新型コロナウイルスが下半期の中国経済にとって最大のリスク要因

 国家統計局の付報道官が「世界各地で新型コロナウイルスは引き続き、変異しながら拡大しており、世界経済復興にとっての不確実性も増大している。中国経済の回復も、依然として少なくない課題に直面している。生産を制約する要素は増加しており、構造的問題も比較的突出している」と指摘するように、やはり新型コロナウイルス、特にデルタ株の感染拡大は、下半期の中国経済にとって最大の不安要素の一つと言えるでしょう。海外における感染拡大が、中国と諸外国との間の貿易や取引に悪影響を与えるのも必至です。

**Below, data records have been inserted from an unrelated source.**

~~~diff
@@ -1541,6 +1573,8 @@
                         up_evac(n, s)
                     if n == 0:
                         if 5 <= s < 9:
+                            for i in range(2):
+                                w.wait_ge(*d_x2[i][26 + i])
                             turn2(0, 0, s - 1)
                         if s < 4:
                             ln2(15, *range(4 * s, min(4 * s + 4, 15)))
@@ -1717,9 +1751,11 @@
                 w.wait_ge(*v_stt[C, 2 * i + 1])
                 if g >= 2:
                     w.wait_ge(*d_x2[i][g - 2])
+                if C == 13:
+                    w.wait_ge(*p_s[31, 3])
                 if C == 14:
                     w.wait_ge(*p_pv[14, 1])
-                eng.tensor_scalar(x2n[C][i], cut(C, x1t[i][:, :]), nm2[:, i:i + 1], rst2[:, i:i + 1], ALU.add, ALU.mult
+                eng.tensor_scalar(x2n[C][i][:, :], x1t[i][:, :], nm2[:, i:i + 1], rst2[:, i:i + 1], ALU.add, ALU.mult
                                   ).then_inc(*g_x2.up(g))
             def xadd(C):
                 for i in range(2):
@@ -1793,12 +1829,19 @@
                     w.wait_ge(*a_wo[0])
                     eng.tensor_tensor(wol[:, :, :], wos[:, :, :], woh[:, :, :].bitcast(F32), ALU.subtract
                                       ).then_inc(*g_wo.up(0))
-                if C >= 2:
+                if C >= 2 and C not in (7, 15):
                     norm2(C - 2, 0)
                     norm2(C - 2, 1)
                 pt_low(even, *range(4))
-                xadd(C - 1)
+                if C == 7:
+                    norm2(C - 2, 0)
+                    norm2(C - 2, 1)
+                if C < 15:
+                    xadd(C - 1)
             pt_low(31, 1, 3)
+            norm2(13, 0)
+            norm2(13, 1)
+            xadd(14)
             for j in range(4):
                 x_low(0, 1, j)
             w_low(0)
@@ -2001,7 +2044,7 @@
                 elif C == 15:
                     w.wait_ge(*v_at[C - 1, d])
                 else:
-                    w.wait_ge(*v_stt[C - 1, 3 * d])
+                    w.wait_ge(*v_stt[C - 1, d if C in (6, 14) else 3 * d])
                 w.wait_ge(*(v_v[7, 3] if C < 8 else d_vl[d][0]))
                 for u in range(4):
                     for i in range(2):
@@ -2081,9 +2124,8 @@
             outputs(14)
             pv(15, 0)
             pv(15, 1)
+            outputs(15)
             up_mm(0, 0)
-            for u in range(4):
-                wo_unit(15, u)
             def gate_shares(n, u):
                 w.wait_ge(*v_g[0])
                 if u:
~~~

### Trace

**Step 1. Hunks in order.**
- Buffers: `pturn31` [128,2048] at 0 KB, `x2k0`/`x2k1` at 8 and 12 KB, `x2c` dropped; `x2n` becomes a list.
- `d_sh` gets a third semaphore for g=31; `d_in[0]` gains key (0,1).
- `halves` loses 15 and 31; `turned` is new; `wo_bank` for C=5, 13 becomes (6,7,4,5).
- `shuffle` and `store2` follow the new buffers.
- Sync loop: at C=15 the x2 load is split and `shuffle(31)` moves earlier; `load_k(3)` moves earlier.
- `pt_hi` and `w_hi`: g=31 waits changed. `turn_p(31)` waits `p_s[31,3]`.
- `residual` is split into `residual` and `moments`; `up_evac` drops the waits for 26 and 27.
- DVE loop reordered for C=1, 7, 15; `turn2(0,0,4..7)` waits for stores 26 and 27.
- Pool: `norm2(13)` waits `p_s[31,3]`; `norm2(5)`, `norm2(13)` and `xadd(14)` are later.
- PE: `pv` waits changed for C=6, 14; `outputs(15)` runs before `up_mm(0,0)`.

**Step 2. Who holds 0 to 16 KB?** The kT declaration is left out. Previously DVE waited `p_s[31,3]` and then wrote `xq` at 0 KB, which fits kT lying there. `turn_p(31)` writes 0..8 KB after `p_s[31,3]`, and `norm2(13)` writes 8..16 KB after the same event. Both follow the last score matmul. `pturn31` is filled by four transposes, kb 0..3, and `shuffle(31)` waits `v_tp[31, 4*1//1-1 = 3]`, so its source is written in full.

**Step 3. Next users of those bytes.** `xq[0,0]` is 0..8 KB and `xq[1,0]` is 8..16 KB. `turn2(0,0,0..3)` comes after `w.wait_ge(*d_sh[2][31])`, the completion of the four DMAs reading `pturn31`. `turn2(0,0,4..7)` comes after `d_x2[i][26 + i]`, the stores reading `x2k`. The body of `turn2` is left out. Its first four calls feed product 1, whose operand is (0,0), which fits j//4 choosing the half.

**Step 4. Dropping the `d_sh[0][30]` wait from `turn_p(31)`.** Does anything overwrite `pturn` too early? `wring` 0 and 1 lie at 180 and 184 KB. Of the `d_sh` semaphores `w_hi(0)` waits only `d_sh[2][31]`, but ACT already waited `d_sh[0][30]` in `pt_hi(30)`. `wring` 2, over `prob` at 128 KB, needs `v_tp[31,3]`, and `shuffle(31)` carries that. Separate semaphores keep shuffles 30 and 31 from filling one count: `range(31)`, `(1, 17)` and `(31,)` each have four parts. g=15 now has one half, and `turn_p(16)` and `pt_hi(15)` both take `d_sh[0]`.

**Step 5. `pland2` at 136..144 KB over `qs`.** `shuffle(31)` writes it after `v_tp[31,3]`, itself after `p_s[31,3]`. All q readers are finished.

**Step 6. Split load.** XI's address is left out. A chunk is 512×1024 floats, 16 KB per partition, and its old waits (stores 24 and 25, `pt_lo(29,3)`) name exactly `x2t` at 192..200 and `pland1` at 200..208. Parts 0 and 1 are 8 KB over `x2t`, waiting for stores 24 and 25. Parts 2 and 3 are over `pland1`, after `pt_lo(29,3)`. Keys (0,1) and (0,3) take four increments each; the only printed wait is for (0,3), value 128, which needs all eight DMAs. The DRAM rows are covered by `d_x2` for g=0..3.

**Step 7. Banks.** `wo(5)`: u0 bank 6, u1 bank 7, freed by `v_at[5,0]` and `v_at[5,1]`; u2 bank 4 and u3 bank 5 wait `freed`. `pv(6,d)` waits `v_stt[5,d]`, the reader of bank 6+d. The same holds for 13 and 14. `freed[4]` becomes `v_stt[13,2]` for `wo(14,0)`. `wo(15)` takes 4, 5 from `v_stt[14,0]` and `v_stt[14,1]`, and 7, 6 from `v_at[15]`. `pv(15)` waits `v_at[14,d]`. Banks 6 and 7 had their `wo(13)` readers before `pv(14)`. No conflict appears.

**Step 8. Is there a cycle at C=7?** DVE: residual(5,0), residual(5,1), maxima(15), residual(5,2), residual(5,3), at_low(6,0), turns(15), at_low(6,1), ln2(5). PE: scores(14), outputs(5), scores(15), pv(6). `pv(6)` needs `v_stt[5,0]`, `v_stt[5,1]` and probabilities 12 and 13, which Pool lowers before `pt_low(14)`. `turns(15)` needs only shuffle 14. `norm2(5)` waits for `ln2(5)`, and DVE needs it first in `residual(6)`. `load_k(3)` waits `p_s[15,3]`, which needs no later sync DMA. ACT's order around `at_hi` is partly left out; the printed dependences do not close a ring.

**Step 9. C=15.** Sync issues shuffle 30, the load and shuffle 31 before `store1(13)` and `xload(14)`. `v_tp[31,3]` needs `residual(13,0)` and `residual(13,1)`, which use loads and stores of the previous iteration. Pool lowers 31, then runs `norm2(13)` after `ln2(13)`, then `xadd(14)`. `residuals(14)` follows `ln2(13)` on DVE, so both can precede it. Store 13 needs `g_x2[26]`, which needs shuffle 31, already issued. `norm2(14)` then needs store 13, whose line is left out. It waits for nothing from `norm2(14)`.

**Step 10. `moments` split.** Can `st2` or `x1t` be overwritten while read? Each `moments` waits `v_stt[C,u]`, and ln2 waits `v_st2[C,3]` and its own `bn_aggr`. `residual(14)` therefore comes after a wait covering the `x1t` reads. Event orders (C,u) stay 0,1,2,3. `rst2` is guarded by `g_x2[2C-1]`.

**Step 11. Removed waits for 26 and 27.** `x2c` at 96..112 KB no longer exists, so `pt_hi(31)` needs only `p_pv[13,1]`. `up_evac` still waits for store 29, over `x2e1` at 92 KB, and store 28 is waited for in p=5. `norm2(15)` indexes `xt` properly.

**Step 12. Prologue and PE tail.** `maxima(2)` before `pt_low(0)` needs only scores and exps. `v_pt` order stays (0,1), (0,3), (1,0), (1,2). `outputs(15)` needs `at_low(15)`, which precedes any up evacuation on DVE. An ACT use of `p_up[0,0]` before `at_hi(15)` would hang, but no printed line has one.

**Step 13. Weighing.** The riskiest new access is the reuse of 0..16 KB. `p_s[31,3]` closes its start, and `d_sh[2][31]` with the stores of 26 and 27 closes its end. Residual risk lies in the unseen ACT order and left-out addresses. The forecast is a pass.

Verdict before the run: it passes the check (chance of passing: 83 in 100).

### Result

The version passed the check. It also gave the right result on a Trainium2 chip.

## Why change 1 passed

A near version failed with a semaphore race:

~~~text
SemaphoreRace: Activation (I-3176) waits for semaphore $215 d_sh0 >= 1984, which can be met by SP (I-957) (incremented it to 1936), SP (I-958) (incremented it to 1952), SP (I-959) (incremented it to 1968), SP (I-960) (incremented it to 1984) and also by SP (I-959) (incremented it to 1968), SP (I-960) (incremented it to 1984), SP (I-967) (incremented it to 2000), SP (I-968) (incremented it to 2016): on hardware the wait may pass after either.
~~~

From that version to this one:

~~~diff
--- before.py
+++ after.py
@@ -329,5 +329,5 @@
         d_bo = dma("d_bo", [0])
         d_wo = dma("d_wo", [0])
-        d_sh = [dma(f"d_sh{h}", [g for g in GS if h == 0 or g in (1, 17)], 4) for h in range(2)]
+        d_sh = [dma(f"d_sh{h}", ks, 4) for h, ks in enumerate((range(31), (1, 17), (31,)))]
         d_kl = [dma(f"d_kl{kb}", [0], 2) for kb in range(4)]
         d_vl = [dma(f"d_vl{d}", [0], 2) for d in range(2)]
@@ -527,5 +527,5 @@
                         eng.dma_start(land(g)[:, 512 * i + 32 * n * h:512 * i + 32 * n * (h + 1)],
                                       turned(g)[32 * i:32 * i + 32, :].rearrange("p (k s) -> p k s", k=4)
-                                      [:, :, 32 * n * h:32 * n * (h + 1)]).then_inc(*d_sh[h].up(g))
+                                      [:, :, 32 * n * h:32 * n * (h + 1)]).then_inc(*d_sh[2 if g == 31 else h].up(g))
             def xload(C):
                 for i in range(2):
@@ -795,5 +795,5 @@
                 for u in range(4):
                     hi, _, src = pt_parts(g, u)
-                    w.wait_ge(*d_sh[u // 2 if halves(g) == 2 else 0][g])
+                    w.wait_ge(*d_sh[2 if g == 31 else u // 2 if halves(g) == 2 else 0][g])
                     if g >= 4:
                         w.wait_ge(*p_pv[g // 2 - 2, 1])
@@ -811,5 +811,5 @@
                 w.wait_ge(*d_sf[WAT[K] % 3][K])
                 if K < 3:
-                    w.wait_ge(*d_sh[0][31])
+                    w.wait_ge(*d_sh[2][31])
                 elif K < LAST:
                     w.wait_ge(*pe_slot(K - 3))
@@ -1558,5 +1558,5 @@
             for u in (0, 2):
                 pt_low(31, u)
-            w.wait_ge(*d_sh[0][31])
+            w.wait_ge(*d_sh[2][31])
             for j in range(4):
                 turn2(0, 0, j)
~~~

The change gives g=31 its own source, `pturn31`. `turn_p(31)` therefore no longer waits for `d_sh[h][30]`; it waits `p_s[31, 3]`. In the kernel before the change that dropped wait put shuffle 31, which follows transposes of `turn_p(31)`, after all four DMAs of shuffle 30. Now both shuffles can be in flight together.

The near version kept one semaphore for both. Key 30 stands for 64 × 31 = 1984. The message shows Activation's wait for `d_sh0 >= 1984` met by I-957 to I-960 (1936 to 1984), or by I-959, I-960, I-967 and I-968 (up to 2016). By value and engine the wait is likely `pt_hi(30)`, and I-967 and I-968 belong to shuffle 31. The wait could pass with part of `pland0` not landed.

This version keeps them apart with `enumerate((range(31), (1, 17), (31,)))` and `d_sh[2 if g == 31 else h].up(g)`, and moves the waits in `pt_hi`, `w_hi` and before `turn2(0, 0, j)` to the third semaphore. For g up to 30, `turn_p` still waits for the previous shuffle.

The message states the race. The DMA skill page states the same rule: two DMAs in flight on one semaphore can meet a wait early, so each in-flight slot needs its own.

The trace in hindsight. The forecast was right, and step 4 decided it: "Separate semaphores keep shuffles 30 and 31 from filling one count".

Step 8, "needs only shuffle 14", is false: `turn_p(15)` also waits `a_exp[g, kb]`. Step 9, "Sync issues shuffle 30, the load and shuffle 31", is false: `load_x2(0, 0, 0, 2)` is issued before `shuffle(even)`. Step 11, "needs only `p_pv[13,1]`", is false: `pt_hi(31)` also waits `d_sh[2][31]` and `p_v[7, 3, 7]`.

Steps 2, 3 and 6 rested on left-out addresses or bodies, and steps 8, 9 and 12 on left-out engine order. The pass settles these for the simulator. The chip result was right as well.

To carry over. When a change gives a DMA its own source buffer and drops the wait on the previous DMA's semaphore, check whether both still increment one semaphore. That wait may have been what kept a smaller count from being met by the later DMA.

 低迷する消費に関しては、「ワクチン接種の拡大や有効な感染拡大防止措置の実行を通じて、消費市場は全体的に安定することが期待できる」(同報道官)とのこと。前出の国家衛生健康委員会の馬主任の紹介によれば、8月14日の時点で、全国各地のワクチン接種回数は18.5億回で、すでに7.7億人(人口の約60%)が2回目の接種を終えていて、また、12~17歳の青少年向けの接種に関しても、現在計画や手続きを推し進めているとのことです。

 既存のワクチンがデルタ株への感染防止にどれだけ有効かなど、いろいろ疑問は残りますが、中国当局としては、ワクチン接種率の拡大と徹底した感染防止対策で難局を乗り切り、経済への悪影響を最小限に食い止めようとしているのでしょう。付報道官は、今年の中国経済成長率は「前高後低」、すなわち、上半期が高く、下半期は低くなるという趨勢(すうせい)を明言しています。昨年の上半期、特に第1四半期が新型コロナの影響で大打撃を受けた経緯を顧みれば当然ですが、2021年1-3月期の経済成長率(GDP:国内総生産)が18.3%増(前年同期比)、1-3月期で7.9%増(同)と推移してきた中で、これが第3四半期、第4四半期にどうつながっていくのか見ものです。

 7月の景気減速も受けて、各国の金融機関は、通年の成長率を下方修正しています。私自身は、それでも8%前後に落ち着くだろうとみていますが、国内外の新型コロナウイルスの感染拡大状況いかんでは、李克強(リー・カーチャン)首相が3月の全人代で披露した「6%以上」という年間目標を何とか達成、という辺りまで低迷する可能性もなきにしもあらず、といえるでしょう。下半期は、上半期以上に、中国経済にとってのリスク要因が顕在化し、マーケットを揺さぶってくると私は見ています。